Exact Large-Scale Mean-Shift segmentation, step 2

Brief Description

This application performs the second step of the exact Large-Scale Mean-Shift segmentation workflow (LSMS) [1].

Tags

Segmentation, LSMS

Long Description

This application will produce a labeled image where neighbor pixels whose range distance is below range radius (and optionally spatial distance below spatial radius) will be grouped together into the same cluster. For large images one can use the tilesizex and tilesizey parameters for tile-wise processing, with the guarantees of identical results.
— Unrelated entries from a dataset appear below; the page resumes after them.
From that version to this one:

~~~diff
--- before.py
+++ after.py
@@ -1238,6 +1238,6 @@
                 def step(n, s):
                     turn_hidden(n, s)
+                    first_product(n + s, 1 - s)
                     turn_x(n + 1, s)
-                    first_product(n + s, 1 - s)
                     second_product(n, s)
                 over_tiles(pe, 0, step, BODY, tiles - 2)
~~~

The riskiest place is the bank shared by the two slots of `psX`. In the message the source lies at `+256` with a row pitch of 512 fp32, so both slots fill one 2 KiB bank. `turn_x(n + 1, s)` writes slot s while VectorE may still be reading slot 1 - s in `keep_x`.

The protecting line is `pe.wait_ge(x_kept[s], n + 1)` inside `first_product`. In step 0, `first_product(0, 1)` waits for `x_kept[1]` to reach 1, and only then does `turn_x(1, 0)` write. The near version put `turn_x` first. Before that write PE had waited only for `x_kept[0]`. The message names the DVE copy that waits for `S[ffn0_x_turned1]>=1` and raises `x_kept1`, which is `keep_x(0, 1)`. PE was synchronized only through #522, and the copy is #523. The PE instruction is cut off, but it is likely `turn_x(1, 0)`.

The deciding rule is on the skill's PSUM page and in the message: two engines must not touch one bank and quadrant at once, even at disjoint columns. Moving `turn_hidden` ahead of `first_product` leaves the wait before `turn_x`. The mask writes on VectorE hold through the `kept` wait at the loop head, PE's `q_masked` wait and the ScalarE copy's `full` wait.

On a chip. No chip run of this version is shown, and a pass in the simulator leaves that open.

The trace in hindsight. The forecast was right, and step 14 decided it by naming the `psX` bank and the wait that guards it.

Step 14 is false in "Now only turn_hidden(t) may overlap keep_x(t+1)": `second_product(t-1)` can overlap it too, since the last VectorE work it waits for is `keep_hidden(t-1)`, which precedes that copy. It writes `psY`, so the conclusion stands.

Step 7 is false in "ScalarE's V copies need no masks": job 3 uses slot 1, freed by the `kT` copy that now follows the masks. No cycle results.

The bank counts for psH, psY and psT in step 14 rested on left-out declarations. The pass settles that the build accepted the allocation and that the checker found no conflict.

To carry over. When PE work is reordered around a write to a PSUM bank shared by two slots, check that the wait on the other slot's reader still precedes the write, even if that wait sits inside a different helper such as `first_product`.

Filtered range image and spatial image should be created with the MeanShiftSmoothing application outputs (fout and foutpos) [2], with modesearch parameter disabled. If spatial image is not set, the application will only process the range image and spatial radius parameter will not be taken into account.

Please note that this application will generate a lot of temporary files (as many as the number of tiles), and will therefore require twice the size of the final result in term of disk space. The cleanup option (activated by default) allows removing all temporary file as soon as they are not needed anymore (if cleanup is activated, tmpdir set and tmpdir does not exists before running the application, it will be removed as well during cleanup). The tmpdir option allows defining a directory where to write the temporary files.

Please also note that the output image type should be set to uint32 to ensure that there are enough labels available.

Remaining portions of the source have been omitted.